Neoliberalen hebben een groot vertrouwen in de regulerende werking van de vrije markt. Neoliberaal kapitalistisch economisch beleid streeft daarom naar privatisering, beperking van de publieke sector, bezuiniging op collectieve uitgaven en deregulering en vrijhandel. Sinds de jaren tachtig van de vorige eeuw vaart een groot deel van de westerse wereld, onder aanvoering van Amerika, deze neoliberale koers.
Het neoliberalisme grijpt terug op het denken van onder meer Adam Smith, die bijna drie eeuwen geleden beredeneerde dat vraag en aanbod in een marktgeleide economie voor een efficiënt en rechtvaardig gebruik van de productiefactoren zullen zorgen. Smith verbeeldde dat met een “onzichtbare hand” die eigenbelang transformeert tot collectieve welvaart. Die hand werkt dankzij de sociale context. Eigenbelang is namelijk geen egoïsme maar zorg voor anderen vanuit een goed begrip van de eigen positie. Smith illustreerde dat met het vaak aangehaalde voorbeeld van de middenstander: “Niet van de welwillendheid van de slager, brouwer of bakker verwachten wij ons middagmaal, maar van de overweging van hun eigenbelang.
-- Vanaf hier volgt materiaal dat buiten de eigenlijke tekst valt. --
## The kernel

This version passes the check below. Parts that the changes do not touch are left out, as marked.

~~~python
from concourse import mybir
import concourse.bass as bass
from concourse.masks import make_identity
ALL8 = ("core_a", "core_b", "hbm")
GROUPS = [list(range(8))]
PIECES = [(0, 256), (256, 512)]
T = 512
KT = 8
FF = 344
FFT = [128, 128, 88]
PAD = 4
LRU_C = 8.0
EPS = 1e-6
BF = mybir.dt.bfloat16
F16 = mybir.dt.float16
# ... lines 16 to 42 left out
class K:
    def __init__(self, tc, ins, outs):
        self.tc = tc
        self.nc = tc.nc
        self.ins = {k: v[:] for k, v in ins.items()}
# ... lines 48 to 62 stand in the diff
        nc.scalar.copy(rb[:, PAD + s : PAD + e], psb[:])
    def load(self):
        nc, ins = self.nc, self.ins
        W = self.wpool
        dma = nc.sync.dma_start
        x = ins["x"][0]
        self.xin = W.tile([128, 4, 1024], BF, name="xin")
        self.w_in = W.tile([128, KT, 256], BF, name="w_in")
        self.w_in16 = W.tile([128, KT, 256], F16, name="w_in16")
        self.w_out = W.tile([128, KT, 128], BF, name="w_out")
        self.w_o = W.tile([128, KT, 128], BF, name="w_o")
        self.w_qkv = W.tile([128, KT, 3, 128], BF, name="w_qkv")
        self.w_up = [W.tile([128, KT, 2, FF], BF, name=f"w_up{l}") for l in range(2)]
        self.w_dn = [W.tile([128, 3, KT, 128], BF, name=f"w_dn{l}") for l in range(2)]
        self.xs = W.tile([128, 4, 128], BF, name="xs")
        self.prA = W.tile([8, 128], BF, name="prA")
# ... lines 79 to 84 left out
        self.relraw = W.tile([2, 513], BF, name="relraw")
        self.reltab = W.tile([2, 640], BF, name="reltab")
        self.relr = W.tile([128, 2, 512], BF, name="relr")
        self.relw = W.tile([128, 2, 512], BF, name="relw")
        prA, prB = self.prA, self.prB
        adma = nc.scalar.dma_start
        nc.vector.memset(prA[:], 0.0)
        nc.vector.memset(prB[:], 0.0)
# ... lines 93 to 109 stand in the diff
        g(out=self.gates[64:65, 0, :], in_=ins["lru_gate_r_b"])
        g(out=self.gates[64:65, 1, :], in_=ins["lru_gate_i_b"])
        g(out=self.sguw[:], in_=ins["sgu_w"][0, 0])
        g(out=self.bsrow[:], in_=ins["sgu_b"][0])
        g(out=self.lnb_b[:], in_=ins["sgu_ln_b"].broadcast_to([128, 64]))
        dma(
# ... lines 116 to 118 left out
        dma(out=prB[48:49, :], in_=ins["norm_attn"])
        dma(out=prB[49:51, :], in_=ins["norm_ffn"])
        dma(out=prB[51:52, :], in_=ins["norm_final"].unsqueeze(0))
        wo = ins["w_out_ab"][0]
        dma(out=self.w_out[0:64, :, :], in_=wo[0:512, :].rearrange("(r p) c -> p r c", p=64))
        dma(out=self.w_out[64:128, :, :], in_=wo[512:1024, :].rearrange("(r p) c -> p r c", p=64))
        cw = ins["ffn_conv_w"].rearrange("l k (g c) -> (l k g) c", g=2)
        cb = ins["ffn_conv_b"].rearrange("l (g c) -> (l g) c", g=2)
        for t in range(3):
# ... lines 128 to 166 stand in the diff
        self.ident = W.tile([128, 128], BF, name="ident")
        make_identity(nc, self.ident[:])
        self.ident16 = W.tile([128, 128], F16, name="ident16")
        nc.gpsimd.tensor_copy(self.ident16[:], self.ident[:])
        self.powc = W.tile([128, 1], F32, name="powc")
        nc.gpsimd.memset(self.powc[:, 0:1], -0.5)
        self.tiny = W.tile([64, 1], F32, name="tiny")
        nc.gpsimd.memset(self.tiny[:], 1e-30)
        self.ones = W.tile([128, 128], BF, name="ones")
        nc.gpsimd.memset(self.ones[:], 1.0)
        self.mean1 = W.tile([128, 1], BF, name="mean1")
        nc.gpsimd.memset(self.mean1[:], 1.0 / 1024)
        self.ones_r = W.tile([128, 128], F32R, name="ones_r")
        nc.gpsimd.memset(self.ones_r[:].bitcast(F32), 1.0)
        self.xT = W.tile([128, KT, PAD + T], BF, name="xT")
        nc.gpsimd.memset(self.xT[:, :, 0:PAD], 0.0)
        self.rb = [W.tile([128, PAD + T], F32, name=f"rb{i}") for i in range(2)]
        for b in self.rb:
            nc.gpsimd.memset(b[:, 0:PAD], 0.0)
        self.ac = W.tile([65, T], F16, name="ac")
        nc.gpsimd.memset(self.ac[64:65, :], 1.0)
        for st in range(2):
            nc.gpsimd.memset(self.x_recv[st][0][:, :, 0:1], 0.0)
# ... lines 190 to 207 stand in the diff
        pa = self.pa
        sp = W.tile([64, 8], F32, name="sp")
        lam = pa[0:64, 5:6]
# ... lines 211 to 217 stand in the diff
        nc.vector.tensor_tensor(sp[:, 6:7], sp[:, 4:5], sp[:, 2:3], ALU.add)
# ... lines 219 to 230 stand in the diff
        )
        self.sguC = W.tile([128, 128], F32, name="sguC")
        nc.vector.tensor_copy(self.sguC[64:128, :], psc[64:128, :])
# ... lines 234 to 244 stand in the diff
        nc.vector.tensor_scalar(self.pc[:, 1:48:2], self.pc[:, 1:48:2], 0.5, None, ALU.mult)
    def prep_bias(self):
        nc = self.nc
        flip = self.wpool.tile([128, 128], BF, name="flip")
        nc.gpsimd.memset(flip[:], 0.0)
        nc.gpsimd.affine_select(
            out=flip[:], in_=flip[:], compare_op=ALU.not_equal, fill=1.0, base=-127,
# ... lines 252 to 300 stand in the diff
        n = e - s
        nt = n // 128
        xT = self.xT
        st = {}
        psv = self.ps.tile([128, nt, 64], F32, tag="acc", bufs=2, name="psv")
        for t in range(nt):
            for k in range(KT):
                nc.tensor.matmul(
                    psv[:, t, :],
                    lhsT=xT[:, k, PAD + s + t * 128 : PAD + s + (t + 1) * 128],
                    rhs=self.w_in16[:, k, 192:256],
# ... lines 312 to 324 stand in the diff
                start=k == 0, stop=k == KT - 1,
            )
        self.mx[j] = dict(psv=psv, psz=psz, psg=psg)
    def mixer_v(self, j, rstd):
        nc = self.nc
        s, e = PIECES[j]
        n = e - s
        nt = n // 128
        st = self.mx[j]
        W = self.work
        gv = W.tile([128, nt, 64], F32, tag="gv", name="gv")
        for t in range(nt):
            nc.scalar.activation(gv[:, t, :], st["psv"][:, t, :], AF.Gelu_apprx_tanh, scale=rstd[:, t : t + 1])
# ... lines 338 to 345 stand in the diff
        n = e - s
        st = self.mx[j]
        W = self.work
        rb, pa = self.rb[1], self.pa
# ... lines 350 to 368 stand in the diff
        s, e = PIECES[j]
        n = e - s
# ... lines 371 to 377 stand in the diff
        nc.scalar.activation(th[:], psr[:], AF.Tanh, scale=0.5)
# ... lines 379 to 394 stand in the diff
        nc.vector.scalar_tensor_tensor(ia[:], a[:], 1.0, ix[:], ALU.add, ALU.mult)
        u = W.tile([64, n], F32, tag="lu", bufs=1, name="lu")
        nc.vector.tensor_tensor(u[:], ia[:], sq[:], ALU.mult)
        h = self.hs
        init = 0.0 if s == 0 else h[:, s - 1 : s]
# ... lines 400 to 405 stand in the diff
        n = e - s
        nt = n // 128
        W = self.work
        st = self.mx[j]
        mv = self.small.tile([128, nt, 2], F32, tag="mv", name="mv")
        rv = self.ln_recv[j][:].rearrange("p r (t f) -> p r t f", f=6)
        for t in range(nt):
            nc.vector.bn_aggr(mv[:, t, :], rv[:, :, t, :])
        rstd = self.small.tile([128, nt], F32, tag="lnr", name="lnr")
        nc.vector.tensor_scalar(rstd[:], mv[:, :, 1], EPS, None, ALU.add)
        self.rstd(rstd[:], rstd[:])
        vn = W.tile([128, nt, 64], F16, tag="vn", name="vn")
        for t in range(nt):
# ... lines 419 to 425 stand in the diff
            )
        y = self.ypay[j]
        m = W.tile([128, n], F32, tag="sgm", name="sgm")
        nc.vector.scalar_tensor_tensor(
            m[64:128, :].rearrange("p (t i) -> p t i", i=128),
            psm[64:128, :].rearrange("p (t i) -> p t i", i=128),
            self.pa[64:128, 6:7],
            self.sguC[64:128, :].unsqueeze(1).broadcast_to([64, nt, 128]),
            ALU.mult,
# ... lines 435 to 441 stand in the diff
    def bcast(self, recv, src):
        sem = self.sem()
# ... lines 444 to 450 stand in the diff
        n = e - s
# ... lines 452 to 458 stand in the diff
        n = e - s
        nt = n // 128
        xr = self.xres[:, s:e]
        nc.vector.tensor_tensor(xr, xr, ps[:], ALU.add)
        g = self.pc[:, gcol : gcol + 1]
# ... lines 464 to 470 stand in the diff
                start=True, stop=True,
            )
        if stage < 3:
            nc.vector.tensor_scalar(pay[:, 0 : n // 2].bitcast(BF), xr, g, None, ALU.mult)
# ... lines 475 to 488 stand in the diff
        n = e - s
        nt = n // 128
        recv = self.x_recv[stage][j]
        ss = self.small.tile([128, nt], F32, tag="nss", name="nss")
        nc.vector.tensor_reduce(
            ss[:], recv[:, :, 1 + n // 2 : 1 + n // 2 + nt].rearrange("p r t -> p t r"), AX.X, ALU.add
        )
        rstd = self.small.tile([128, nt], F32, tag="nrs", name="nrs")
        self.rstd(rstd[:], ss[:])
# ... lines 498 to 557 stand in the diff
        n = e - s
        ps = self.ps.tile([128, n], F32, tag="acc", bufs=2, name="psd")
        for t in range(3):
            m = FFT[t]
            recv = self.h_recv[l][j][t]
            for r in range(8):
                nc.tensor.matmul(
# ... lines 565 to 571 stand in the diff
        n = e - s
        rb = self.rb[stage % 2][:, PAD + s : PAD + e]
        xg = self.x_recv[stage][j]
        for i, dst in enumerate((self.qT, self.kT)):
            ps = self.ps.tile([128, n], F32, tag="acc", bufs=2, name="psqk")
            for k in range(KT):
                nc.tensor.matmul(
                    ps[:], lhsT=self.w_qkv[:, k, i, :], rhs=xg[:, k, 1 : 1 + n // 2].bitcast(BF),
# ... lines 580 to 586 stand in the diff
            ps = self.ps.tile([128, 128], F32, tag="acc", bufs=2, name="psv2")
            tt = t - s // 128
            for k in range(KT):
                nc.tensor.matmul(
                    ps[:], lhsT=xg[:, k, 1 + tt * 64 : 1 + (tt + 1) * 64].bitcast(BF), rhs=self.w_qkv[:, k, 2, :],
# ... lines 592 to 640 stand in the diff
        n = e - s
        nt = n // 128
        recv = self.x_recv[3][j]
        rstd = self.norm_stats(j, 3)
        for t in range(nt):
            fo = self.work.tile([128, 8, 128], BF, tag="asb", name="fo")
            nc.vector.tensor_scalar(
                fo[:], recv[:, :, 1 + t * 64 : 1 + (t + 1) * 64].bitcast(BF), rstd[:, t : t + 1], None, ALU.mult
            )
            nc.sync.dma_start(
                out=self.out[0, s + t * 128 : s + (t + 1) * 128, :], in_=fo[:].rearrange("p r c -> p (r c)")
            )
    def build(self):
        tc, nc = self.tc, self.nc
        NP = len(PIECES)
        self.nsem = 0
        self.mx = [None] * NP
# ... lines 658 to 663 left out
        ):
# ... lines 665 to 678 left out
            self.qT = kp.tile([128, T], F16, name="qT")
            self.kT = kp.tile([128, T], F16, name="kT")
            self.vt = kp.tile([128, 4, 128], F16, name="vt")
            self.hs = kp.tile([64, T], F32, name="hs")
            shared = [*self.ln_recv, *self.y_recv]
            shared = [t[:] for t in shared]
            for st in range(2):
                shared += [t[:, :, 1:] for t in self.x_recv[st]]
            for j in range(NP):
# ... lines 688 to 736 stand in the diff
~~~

Wij doen geen beroep op hun goedheid, maar op hun eigenliefde, en wij onderhouden hen niet over onze behoeften, maar over hun belangen”. De sociale context houdt de bakker ethisch in het gareel.
Heel opvallend is dan de conclusie uit recent onderzoek van de Rotterdam School of Management (Volkskrant, 22 februari 2016):
Ethiek blijkt vaak een blinde vlek in het bedrijfsleven.
Niet dat de mensen immoreel zijn, zo stelt men vast, maar het systeem houdt gewoon geen rekening met moraliteit. Joris Luyendijk velde eerder in “Het kan niet waar zijn” al een vergelijkbaar oordeel over bankiers: ze zijn niet immoreel maar amoreel.